Rivière tremblante, d’Andrée A. Michaud
Deux ans après Bondrée, les éditions Rivages publient un nouveau roman d’Andrée Michaud (et, en parallèle, éditent en poche, de la même, Lazy Bird, paru initialement au Seuil). C’est peu dire qu’après le choc stylistique et l’ambiance oppressante de Bondrée, Rivière tremblante était très attendu de ceux qui étaient tombé sous le charme de la plume de la romancière québécoise.
Rivière-aux-Trembles est une petite ville isolée en rivière, donc, et forêt. C’est là qu’en 1979, Michael Saint-Pierre, douze ans, disparaît sous les yeux de son amie Marnie Duchamp. Incapable d’expliquer aux enquêteurs ce qui a pu se passer durant cet orage d’août qui a vu Michael s’évaporer littéralement, Marnie est montrée du doigt et surtout accablée par la culpabilité et son incapacité à savoir ce qui a bien pu se passer. Quand, trente ans plus tard elle revient sur les lieux de son enfance, elle ne s’est de toute évidence toujours pas remise de cet été d’enfance qui a à bien des égards brisé sa vie. Une autre vie brisée, en 2009, toujours à Rivière-aux-Trembles, c’est celle de Bill Richard, dont la fille de neuf ans, Billie, n’est un jour jamais rentrée de l’école. Deux âmes égarées, deux enfants volatilisés dont la présence constante dans les cœurs de ceux qui les ont aimés plus que tout pèse des tonnes.

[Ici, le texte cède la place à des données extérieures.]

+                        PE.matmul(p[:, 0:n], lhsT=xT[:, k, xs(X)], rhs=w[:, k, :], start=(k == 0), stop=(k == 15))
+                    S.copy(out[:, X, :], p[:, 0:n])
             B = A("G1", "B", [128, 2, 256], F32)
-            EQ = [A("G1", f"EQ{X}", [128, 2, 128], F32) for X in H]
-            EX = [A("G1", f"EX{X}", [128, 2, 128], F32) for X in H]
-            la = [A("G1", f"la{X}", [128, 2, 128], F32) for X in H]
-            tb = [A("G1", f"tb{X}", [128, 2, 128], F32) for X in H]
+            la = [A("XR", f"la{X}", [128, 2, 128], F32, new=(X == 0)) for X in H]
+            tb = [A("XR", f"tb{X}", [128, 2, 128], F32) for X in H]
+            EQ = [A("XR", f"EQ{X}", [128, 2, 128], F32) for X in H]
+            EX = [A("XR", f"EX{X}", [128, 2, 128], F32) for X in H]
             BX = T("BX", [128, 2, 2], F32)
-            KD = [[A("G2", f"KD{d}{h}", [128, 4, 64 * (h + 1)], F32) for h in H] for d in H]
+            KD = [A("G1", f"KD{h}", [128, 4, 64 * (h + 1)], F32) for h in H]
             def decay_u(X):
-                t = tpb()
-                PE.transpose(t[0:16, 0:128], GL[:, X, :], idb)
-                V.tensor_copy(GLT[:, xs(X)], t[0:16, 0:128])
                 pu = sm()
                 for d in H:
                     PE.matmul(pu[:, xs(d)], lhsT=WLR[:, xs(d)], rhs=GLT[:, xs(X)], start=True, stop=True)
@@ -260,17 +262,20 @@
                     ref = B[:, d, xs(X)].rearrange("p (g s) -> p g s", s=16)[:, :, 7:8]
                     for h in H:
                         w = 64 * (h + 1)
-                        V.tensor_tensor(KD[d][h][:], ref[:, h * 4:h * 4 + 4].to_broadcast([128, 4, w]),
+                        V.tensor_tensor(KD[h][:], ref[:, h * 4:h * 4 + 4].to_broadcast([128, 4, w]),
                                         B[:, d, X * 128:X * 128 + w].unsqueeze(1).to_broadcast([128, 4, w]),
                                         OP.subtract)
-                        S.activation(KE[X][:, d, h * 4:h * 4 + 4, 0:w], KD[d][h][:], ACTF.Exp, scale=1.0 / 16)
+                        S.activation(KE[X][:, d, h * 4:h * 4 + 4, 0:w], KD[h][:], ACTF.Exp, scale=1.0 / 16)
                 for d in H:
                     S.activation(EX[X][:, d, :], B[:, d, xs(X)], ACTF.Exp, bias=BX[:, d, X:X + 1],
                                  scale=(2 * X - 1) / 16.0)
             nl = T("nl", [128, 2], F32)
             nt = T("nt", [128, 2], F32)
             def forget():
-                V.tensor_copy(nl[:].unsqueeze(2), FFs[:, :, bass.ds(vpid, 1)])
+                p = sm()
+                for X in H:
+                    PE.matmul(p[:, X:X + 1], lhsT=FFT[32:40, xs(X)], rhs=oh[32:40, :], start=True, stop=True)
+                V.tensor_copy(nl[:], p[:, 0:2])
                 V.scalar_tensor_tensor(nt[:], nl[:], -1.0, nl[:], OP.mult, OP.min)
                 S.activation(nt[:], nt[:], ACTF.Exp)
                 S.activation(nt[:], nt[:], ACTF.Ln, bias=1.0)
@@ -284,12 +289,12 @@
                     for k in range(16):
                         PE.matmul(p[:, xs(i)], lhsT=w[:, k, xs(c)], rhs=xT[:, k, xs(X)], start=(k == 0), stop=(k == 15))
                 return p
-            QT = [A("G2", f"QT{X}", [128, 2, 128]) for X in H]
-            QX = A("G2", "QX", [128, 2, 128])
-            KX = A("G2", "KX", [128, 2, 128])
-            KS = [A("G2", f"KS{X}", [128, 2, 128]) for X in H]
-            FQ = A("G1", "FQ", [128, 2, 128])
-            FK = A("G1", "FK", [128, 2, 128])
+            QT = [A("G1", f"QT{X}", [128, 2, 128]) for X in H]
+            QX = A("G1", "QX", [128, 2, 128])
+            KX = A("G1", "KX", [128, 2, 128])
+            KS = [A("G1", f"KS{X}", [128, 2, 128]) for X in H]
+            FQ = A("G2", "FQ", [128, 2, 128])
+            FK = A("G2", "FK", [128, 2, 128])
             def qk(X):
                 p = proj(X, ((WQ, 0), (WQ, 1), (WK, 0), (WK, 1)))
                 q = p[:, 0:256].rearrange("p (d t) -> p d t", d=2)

Sur un thème très proche de celui de Bondrée, Andrée Michaud tisse un nouveau récit d’une rare puissance à propos du deuil ou plutôt de l’impossibilité de ce deuil qui est autant celui des êtres aimés que de celle ou celui que l’on a été dans les yeux du disparu et que son absence a emporté avec lui. Sur la culpabilité aussi. Sur ce que l’on aurait pu faire, ce que l’on aurait dû faire, sur ce que l’on voudrait pouvoir recommencer en évitant d’hypothétiques erreurs. Et enfin sur la marque que ce deuil et cette culpabilité laissent et offrent au regard des autres.
Il ne faut guère que quelques lignes à Andrée Michaud pour embarquer le lecteur :
« La nuit tombait sur Rivière-aux-Trembles. Dans le cimetière planté d’érables, mon père dormait dans le brouillard soulevé par le redoux des derniers jours, au terme duquel février couvrirait de nouveau le sol d’une couche de glace où se figeraient les cailloux et les bouts de branches sectionnés par le gel. Derrière le cimetière, sur la colline des Loups, stagnait un nuage dont la densité laissait croire qu’il pleuvait sur la colline, seulement là, au milieu des sapins noirs. Les derniers oiseaux du jour finissant lançaient des notes solitaires dans l’air saturé de silence, et moi, je demeurais immobile, à me demander que faire de cette sombre beauté coincée entre la mort et la proche obscurité. »
Une fois pris dans les filets du récit de Marnie, puis dans ceux de celui de Bill, difficile de se libérer de l’emprise des mots d’André Michaud et de ces deux histoires dans lesquelles elle nous amène nous embourber avec ses personnages. Le tout offre une beauté troublante et inconfortable et un roman d’une noirceur profonde qui joue bien moins sur l’action ou l’hypothétique résolution d’une ou plusieurs enquêtes que sur la manière dont les personnages se débattent avec d’envahissantes absences. Bref, encore une fois, André Michaud nous saisit.
Andrée A. Michaud, Rivière tremblante (2017), Rivages/Noir, 2018. 366 p.